Animal (const Animal &) is called
Dog(const Animal &animal) is called

~Dog() is called
~Animal() is called
~Animal() is called

依次分析从上到下:

main函数中Animal animal;调用默认构造。

Dog d(animal);等价于:

Animal __animal = animal;

实际上就是调用了拷贝构造,因此输出了:

Animal (const Animal &) is called

再然后打印Dog的构造函数里面的输出。

最后调用析构,程序结束。

第二种:构造函数赋值来初始化对象。

构造函数修改如下:

Dog(const Animal &animal) {
    __animal = animal;
    std::cout << "Dog(const Animal &animal) is called" << std::endl;
}

此时输出结果:

Animal() is called

Animal() is called
Animal & operator=(const Animal &) is called
Dog(const Animal &animal) is called

~Dog() is called
~Animal() is called
~Animal() is called

于是得出:

当调用Dog d(animal);时,等价于:

先定义对象,再进行赋值,因此先调用了默认构造,再调用=操作符重载函数。

// 假设之前已经有了animal对象
Animal __animal;
__animal = animal;

小结

通过上述我们得出如下结论:

  • 类中包含其他自定义的class或者struct,采用初始化列表,实际上就是创建对象同时并初始化
  • 而采用类中赋值方式,等价于先定义对象,再进行赋值,一般会先调用默认构造,在调用=操作符重载函数。

无默认构造函数的继承关系中

现考虑把上述的关系改为继承,并修改Animal与Dog的构造函数,如下代码:

class Animal {
public:
    Animal(int age) {
        std::cout << "Animal(int age) is called" << std::endl;
    }

    Animal(const Animal & animal) {
        std::cout << "Animal (const Animal &) is called" << std::endl;
    }

    Animal &operator=(const Animal & amimal) {
        std::cout << "Animal & operator=(const Animal &) is called" << std::endl;
        return *this;
    }

    ~Animal() {
        std::cout << "~Animal() is called" << std::endl;
    }
};

class Dog : Animal {
public:
    Dog(int age) : Animal(age) {
        std::cout << "Dog(int age) is called" << std::endl;
    }

    ~Dog() {
        std::cout << "~Dog() is called" << std::endl;
    }

};

上述是通过初始化列表给基类带参构造传递参数,如果不通过初始化列表传递,会发生什么影响?

去掉初始化列表

Dog(int age)  {
    std::cout << "Dog(int age) is called" << std::endl;
}

运行程序:

error: no matching function for call to ‘Animal::Animal()’

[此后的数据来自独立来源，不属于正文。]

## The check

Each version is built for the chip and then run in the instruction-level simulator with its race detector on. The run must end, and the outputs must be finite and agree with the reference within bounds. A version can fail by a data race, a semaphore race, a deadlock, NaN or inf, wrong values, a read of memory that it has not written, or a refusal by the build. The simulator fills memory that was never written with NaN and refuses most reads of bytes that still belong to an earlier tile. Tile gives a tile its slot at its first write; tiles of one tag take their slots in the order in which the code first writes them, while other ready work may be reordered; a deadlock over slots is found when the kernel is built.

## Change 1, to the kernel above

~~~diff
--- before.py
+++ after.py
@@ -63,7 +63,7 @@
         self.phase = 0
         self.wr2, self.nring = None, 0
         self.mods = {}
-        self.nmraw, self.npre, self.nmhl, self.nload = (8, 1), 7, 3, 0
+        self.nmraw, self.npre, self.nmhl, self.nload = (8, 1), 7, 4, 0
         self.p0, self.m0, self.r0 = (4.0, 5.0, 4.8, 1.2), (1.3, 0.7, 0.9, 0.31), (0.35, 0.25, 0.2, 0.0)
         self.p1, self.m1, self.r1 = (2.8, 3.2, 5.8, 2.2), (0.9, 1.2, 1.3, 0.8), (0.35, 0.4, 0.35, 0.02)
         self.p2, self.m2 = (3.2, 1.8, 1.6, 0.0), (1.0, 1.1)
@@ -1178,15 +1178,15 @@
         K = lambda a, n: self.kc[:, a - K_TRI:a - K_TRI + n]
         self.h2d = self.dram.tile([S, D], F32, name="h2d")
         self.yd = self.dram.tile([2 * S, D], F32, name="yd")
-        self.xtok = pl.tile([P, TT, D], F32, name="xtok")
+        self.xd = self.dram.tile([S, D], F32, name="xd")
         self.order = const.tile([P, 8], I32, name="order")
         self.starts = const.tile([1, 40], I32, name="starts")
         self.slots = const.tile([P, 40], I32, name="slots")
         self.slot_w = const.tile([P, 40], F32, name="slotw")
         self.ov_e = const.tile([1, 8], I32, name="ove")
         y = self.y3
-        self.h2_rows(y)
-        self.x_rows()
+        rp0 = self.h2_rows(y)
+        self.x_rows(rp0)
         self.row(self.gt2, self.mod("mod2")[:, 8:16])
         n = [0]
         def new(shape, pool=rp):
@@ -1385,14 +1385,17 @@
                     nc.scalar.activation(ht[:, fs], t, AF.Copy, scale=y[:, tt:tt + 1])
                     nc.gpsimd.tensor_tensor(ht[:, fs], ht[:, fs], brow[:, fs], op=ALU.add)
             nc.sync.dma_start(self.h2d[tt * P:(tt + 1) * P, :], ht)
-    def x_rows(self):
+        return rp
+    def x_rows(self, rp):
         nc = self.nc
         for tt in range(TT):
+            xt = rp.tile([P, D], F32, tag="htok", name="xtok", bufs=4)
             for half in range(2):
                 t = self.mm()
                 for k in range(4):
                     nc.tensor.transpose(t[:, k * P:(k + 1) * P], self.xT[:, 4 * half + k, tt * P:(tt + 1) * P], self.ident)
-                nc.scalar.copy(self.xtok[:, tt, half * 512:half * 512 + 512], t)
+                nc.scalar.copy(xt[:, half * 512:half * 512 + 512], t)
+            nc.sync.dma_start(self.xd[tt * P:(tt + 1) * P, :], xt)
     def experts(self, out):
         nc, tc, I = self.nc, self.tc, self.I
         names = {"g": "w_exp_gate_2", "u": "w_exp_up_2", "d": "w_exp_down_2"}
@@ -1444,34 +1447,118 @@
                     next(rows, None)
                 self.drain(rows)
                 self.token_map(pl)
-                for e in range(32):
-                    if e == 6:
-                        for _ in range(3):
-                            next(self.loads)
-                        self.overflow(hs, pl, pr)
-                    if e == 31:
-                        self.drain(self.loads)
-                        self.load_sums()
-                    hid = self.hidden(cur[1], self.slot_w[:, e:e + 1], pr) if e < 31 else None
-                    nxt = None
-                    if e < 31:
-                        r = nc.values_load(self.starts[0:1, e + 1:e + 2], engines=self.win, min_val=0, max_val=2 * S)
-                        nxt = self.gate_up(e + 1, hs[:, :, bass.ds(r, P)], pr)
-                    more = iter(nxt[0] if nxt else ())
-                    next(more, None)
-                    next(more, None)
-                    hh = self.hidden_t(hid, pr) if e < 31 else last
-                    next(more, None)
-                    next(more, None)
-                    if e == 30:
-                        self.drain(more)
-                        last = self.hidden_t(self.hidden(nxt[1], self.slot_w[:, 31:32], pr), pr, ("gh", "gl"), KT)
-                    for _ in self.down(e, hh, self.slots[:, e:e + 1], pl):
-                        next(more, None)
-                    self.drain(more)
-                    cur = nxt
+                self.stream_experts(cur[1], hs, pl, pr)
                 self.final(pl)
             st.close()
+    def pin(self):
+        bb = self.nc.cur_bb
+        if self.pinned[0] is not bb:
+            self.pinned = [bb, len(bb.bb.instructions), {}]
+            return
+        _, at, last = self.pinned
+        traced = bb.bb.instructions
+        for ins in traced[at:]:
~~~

由于在Animal中没有默认构造函数,所以报错,遇到这种问题属于灾难性的,我们应该尽量避免,可以通过初始化列表给基类的构造初始化。

类中const数据成员、引用数据成员

特别是引用数据成员,必须用初始化列表初始化,而不能通过赋值初始化!

例如:在上述的Animal中添加私有成员,并修改构造函数:

class Animal {
public:
    Animal(int age,std::string name) {
        std::cout << "Animal(int age) is called" << std::endl;
    }
private:
    int &age_;
    const std::string name_;
};

报下面错误:

error: uninitialized reference member in int&

应该改为下面:

Animal(int age, std::string name) : age_(age), name_(name) {
    std::cout << "Animal(int age) is called" << std::endl;
}